→ Your assignment: Write out, word for word, every line in the data below from the one containing "one-buffer SBUF pool." to the one containing "4. Index check.", both of them included.

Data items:
______
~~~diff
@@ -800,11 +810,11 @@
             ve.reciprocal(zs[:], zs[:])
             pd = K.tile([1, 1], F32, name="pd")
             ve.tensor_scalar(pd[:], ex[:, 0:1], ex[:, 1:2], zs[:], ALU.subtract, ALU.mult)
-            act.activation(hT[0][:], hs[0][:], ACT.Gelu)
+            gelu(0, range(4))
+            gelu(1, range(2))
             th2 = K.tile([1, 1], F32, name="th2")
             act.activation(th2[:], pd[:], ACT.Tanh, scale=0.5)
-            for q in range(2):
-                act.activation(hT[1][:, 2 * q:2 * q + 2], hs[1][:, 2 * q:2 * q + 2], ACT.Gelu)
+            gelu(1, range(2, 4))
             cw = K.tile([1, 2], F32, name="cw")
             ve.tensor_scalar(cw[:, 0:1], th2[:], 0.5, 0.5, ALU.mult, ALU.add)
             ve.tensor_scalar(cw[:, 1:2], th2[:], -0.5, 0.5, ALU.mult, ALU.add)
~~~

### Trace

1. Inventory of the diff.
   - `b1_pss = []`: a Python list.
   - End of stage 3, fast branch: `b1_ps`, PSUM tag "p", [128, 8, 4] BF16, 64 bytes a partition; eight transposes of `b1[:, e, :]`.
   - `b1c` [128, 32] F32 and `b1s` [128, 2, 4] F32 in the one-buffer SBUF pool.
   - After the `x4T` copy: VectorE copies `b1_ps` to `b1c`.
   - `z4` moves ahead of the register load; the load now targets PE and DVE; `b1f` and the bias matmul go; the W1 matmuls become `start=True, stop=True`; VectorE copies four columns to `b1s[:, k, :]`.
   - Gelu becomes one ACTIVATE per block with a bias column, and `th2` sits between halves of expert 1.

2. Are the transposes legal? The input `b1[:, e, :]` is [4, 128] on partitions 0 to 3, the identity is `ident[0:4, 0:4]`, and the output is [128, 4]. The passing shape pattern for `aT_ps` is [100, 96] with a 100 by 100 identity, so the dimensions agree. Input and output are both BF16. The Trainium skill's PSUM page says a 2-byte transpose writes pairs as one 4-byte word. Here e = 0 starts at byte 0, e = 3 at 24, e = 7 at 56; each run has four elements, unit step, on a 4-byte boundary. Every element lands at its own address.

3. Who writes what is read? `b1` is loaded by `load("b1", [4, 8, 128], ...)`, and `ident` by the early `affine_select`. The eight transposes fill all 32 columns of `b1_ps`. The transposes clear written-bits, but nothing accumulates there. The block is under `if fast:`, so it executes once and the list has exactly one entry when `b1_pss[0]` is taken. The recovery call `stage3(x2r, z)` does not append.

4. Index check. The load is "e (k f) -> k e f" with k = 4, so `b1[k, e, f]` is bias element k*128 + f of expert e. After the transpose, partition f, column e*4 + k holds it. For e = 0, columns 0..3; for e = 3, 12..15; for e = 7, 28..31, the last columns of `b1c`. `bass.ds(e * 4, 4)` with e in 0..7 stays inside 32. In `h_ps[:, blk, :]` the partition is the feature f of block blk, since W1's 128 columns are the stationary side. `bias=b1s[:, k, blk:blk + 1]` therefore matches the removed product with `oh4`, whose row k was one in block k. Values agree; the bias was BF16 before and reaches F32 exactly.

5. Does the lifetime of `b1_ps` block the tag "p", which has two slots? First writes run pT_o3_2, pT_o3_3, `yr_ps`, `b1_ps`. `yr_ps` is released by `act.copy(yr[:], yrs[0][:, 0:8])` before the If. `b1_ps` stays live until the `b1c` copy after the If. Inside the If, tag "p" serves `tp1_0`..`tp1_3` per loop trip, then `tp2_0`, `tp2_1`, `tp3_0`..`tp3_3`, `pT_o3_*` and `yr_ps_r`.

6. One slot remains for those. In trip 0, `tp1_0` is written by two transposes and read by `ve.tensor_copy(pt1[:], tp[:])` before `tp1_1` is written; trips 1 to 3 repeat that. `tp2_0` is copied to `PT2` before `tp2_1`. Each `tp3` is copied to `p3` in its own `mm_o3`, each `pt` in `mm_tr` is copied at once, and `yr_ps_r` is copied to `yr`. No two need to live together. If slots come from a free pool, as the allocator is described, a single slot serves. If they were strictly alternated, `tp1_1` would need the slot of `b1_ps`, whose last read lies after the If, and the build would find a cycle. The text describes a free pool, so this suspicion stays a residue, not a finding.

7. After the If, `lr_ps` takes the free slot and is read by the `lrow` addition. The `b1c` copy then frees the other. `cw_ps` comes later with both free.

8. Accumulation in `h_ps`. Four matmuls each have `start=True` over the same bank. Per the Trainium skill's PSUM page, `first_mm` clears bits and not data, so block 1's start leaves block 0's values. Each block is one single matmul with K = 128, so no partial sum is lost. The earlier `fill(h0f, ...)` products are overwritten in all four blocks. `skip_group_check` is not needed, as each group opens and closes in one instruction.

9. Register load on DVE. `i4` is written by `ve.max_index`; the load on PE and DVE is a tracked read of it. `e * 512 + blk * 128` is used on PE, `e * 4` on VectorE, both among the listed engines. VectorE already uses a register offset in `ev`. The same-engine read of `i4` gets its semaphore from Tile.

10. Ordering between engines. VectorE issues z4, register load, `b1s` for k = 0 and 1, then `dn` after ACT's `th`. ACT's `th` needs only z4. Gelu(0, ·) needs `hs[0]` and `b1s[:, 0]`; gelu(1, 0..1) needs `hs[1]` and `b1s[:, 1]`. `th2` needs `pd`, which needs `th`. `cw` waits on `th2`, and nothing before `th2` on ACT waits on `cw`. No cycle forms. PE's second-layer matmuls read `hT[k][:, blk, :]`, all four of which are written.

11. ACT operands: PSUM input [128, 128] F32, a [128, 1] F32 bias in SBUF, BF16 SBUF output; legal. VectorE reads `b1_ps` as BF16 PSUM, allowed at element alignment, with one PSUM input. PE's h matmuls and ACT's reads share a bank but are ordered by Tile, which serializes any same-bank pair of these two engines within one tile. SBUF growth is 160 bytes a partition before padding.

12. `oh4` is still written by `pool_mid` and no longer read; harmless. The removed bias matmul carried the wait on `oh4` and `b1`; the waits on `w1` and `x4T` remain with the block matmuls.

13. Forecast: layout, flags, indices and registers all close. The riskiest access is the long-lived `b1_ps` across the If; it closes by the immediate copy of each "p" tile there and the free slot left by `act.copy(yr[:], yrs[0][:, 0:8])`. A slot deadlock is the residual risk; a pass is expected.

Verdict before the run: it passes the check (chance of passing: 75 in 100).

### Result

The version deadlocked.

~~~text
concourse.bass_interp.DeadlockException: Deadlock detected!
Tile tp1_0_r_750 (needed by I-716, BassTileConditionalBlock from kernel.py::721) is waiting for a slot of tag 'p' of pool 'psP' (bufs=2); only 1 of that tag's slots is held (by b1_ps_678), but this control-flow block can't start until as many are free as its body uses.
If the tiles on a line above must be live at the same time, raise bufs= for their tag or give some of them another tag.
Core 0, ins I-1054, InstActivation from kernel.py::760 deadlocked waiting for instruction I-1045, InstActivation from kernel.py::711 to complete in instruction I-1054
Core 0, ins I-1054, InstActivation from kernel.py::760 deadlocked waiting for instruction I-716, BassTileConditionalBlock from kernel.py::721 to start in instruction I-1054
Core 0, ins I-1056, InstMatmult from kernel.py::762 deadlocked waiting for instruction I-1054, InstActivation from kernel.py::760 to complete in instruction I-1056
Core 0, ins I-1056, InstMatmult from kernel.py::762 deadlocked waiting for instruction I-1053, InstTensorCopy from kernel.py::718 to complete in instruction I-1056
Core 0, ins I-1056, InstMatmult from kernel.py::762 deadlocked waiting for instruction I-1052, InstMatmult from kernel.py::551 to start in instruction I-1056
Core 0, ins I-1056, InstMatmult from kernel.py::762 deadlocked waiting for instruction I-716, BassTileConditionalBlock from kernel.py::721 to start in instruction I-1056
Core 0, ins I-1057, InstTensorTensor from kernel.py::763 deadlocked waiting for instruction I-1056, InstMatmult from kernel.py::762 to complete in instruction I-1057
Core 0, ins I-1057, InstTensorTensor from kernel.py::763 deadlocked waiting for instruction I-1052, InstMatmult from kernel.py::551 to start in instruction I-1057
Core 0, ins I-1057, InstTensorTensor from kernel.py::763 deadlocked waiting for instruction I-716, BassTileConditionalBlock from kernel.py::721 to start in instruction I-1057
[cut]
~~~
______
→ Response to this task:
   - `b1c` [128, 32] F32 and `b1s` [128, 2, 4] F32 in the one-buffer SBUF pool.
   - After the `x4T` copy: VectorE copies `b1_ps` to `b1c`.
   - `z4` moves ahead of the register load; the load now targets PE and DVE; `b1f` and the bias matmul go; the W1 matmuls become `start=True, stop=True`; VectorE copies four columns to `b1s[:, k, :]`.
   - Gelu becomes one ACTIVATE per block with a bias column, and `th2` sits between halves of expert 1.

2. Are the transposes legal? The input `b1[:, e, :]` is [4, 128] on partitions 0 to 3, the identity is `ident[0:4, 0:4]`, and the output is [128, 4]. The passing shape pattern for `aT_ps` is [100, 96] with a 100 by 100 identity, so the dimensions agree. Input and output are both BF16. The Trainium skill's PSUM page says a 2-byte transpose writes pairs as one 4-byte word. Here e = 0 starts at byte 0, e = 3 at 24, e = 7 at 56; each run has four elements, unit step, on a 4-byte boundary. Every element lands at its own address.

3. Who writes what is read? `b1` is loaded by `load("b1", [4, 8, 128], ...)`, and `ident` by the early `affine_select`. The eight transposes fill all 32 columns of `b1_ps`. The transposes clear written-bits, but nothing accumulates there. The block is under `if fast:`, so it executes once and the list has exactly one entry when `b1_pss[0]` is taken. The recovery call `stage3(x2r, z)` does not append.

4. Index check. The load is "e (k f) -> k e f" with k = 4, so `b1[k, e, f]` is bias element k*128 + f of expert e. After the transpose, partition f, column e*4 + k holds it. For e = 0, columns 0..3; for e = 3, 12..15; for e = 7, 28..31, the last columns of `b1c`. `bass.ds(e * 4, 4)` with e in 0..7 stays inside 32. In `h_ps[:, blk, :]` the partition is the feature f of block blk, since W1's 128 columns are the stationary side. `bias=b1s[:, k, blk:blk + 1]` therefore matches the removed product with `oh4`, whose row k was one in block k. Values agree; the bias was BF16 before and reaches F32 exactly.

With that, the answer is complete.